Signals and mechanisms that underlie the modulation of tissue form and function: The python’s unprecedented capacity to rapidly alter tissue structure and function with the onset and completion of digestion provide unique opportunities to decipher the signaling pathways and molecular mechanisms responsible for tissue hypertrophy and atrophy and the up- and downregulation of tissue performance. Employing techniques of histology, immunohistochemistry, electrophoresis, RIA, metabolomics, proteomics, and transcriptomics, we are dissecting the signals and molecular steps that result in the modulation of cellular form and function. Our gene expression studies have identified thousands of genes of the python’s intestine that are differentially expressed with feeding, many of which can be linked to specific responses (metabolism, nutrient uptake, hydrolase activity, hypertrophy, and microvillus growth) of the python intestine. The ability to construct the molecular pathways of intestinal response is greatly enhanced by our annotation and publication of the Burmese python genome (Castoe et al 2013), the first snake to have it genome constructed.
(A) Volcano diagram illustrating the number of small intestinal genes whose expression are downregulated (negative fold change) and upregulated (positive fold change). Those in red are identified as being significantly regulated. (B) The number of unique and common genes whose expression are upregulated for the Burmese python heart, kidney, small intestine, and liver with feeding. (C). Heat map illustrating the differential expression of small intestinal genes with feeding that are involved in the remodeling of intestinal form and function for the Burmese python.
Potential for translational application for diseases: We have already identified two translational avenues of the Burmese python for human diseases; heart disease and diabetes. Active factors in the blood of digesting Burmese pythons stimulate the growth of neonatal rat cardiomyocytes, whereas the blood of fasting snakes has no effect. Likewise, factor in the blood of digesting snakes induces the growth and increase insulin production of human pancreatic beta cell. The postprandial blood of these snakes will also stimulate human beta cells to become more resistant to the toxic effects of elevated lipids and cytokines, thus reprograming a protective mechanism to the cells.
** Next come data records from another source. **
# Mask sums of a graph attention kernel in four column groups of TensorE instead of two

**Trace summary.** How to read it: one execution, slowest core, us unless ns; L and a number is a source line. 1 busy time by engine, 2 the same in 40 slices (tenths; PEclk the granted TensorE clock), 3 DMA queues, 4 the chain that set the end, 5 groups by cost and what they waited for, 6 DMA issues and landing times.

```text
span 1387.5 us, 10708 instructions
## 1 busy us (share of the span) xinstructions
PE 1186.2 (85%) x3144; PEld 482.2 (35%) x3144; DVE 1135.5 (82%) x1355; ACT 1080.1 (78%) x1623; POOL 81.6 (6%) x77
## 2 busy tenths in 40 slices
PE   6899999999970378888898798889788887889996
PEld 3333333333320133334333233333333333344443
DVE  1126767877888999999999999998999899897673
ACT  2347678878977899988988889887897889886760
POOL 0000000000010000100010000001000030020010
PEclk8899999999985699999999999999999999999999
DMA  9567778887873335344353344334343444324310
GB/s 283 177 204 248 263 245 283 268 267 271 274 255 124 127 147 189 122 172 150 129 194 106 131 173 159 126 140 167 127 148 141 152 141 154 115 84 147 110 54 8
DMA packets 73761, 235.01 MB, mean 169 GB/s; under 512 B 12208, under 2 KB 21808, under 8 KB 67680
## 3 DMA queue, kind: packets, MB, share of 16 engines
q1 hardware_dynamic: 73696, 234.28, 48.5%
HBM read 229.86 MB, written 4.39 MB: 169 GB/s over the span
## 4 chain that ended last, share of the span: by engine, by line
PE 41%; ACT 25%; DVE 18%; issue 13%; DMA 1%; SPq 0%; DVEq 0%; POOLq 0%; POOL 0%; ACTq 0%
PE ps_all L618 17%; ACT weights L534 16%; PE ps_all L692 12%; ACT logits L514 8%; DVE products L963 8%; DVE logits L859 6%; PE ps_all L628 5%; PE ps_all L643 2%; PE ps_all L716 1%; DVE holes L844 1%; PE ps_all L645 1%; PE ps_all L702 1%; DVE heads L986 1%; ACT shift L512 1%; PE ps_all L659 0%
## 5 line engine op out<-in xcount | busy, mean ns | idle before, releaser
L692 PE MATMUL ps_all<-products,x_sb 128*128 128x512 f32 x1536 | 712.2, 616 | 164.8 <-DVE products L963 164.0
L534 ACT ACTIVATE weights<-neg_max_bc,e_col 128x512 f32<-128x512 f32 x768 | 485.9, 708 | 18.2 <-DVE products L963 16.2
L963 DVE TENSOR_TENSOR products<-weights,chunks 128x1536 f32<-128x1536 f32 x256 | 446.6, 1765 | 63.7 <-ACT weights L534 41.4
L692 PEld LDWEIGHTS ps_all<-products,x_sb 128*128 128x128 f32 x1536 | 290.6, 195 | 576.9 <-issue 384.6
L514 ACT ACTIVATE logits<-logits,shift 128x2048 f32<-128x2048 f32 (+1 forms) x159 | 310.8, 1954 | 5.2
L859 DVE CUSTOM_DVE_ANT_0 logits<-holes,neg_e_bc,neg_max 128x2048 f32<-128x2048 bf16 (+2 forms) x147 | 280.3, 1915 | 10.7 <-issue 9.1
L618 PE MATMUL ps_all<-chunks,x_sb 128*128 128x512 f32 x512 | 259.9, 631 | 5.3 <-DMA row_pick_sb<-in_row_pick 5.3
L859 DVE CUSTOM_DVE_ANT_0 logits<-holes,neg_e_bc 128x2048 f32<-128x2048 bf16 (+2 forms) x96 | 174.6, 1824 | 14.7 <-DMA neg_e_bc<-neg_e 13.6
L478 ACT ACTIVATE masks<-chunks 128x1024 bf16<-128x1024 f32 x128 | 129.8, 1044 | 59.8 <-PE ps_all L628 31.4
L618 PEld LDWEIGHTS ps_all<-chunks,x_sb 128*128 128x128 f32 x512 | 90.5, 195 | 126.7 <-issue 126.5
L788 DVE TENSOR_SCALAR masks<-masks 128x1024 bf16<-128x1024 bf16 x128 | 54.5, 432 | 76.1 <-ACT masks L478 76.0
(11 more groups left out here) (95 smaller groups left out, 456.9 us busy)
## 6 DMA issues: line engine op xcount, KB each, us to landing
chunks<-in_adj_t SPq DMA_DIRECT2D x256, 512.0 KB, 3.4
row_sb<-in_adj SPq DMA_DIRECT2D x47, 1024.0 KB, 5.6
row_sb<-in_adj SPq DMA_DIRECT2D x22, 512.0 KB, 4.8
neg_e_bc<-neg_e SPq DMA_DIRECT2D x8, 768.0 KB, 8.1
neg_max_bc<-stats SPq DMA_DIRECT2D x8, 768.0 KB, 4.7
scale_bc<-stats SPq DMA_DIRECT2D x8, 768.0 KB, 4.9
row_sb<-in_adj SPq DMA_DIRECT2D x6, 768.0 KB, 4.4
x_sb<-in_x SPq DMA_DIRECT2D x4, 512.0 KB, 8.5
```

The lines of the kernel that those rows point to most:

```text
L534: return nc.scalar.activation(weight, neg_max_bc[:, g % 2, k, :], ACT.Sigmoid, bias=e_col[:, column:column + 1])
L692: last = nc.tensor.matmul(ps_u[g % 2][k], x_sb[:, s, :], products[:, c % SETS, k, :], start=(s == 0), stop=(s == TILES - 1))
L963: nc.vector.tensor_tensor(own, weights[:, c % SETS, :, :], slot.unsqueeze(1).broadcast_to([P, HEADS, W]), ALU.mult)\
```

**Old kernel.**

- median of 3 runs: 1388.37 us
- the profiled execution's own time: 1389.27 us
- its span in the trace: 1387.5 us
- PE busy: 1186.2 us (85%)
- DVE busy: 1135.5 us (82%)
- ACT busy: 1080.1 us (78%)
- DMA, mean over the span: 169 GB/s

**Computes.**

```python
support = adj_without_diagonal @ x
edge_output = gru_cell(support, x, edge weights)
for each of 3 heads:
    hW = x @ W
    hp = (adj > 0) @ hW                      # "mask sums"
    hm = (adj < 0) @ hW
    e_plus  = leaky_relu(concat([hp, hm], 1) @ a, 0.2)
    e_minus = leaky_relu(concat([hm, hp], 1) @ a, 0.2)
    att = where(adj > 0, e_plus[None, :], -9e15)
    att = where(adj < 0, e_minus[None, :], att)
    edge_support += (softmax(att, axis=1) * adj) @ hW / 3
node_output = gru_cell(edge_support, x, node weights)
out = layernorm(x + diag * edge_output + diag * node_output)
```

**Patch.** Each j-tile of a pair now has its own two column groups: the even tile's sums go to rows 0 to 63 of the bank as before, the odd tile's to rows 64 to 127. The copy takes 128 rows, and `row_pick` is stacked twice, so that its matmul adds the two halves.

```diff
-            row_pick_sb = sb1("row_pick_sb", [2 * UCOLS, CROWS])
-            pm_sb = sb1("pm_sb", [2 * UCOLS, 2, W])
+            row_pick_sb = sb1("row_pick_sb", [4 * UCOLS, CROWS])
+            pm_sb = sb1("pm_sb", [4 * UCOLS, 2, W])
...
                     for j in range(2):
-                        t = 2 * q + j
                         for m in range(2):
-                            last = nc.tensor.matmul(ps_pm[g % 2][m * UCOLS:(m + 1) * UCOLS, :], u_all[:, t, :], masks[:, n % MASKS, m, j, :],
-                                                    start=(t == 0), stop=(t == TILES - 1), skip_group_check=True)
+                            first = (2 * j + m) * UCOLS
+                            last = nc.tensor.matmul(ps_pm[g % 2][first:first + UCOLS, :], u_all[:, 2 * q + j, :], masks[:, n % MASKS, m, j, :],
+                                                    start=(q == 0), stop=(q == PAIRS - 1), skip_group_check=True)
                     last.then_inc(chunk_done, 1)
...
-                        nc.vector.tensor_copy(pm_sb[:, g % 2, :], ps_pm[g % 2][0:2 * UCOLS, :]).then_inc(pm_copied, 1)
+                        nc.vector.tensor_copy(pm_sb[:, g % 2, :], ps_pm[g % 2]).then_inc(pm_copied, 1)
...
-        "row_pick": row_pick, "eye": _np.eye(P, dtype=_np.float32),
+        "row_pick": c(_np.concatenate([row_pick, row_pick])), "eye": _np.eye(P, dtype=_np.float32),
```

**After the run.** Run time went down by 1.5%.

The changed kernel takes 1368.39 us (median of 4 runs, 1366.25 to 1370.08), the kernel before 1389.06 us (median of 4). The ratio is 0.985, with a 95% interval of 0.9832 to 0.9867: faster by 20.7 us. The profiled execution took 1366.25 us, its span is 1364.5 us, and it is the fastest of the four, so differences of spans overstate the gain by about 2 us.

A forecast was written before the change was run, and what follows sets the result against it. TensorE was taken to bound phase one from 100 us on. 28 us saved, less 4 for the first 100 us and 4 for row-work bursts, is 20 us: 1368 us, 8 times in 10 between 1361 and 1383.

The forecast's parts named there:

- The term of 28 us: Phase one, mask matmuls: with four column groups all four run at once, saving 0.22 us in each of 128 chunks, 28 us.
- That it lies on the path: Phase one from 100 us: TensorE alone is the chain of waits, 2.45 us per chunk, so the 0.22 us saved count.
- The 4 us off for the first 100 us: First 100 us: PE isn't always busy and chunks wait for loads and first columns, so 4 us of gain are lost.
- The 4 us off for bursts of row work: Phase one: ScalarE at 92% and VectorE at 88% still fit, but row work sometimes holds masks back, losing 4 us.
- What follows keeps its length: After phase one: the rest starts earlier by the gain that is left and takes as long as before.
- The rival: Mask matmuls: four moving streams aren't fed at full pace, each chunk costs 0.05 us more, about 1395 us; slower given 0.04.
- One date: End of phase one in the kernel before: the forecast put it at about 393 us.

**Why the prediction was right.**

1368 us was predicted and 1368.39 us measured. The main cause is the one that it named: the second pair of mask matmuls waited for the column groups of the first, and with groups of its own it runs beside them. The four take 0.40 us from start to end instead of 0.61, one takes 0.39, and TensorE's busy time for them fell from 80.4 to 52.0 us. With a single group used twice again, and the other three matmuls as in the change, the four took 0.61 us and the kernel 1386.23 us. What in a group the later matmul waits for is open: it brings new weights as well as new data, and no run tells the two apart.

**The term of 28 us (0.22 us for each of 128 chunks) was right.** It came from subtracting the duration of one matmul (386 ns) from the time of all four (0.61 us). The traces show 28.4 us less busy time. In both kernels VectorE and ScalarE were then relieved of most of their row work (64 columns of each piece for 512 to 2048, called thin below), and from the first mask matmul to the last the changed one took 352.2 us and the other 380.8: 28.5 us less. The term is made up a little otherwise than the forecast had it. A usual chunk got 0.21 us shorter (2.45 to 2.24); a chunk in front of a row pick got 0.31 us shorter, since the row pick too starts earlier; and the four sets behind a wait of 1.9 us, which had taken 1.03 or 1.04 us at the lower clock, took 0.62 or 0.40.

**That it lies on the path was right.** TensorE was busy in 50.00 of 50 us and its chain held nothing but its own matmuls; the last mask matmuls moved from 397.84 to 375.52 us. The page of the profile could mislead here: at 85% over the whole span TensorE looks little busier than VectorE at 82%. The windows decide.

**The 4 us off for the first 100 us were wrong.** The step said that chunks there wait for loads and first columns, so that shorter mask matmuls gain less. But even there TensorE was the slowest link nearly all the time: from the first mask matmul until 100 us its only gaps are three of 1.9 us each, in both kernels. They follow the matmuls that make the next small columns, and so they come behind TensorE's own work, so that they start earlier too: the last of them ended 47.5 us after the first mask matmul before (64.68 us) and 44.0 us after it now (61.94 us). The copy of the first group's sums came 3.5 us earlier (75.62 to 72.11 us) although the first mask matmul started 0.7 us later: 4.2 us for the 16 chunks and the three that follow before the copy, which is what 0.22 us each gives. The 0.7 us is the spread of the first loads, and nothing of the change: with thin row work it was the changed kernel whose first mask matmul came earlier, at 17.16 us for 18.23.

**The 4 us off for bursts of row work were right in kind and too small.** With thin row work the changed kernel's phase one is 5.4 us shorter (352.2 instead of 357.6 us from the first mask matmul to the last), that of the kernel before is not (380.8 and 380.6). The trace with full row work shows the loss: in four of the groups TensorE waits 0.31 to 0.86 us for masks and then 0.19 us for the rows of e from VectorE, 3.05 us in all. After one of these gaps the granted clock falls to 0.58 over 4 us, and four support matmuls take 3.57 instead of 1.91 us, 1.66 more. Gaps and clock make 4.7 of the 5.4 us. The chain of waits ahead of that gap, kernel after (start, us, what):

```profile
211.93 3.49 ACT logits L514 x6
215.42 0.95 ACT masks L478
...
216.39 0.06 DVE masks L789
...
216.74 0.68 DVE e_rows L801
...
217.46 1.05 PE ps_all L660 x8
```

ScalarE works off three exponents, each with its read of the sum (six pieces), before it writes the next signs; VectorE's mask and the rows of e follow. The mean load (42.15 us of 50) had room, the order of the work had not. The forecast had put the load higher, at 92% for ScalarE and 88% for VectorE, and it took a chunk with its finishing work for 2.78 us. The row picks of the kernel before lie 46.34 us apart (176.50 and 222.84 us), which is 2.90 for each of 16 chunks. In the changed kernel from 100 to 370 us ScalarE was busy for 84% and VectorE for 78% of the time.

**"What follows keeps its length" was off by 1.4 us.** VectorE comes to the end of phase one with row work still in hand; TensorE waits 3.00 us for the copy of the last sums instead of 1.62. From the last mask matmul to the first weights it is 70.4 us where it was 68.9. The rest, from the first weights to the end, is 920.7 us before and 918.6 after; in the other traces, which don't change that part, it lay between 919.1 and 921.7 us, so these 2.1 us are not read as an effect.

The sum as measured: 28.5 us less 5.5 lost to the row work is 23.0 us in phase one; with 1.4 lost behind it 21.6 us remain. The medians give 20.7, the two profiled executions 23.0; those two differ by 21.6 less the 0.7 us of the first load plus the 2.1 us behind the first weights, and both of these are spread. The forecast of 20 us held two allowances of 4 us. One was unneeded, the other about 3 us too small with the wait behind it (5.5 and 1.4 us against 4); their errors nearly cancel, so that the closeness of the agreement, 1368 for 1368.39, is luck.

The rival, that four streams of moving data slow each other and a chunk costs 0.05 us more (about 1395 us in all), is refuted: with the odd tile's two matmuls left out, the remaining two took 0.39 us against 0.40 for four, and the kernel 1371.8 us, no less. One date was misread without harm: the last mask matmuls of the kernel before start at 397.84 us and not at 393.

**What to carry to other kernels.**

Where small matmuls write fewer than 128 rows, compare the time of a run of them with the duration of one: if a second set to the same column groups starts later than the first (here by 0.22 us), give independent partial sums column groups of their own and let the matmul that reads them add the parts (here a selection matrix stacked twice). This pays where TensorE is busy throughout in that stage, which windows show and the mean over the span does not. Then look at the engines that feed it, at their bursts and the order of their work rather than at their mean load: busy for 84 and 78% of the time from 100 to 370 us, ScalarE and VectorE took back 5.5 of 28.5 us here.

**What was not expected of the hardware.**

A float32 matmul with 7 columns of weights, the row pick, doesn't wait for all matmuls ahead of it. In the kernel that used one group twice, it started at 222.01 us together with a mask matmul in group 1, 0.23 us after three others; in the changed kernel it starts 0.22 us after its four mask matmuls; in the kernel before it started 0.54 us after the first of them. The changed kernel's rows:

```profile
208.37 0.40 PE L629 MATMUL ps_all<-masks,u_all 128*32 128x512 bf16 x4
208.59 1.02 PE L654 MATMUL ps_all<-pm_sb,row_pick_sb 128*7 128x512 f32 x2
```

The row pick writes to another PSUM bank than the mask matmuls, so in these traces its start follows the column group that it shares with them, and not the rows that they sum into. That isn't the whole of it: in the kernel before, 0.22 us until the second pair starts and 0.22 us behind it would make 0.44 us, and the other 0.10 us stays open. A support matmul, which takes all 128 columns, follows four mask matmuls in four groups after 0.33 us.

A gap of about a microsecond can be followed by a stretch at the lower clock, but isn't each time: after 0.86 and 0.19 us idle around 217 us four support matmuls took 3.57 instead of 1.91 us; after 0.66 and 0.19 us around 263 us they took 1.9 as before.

(A) Administration of serum from fasted Burmese pythons had no effect on the size of neonatal rat cardiomyocytes, whereas serum from a digesting snake stimulated a 70% in the size of the rat's cardiomyocytes. (B). Plasma from a digesting Burmese pythons (2 days postfeeding) induced a significant increase in the size of human pancreatic beta cells. (C) Human pancreatic beta cell when exposed to plasma from a digesting pythons experience a 60% increase in insulin production.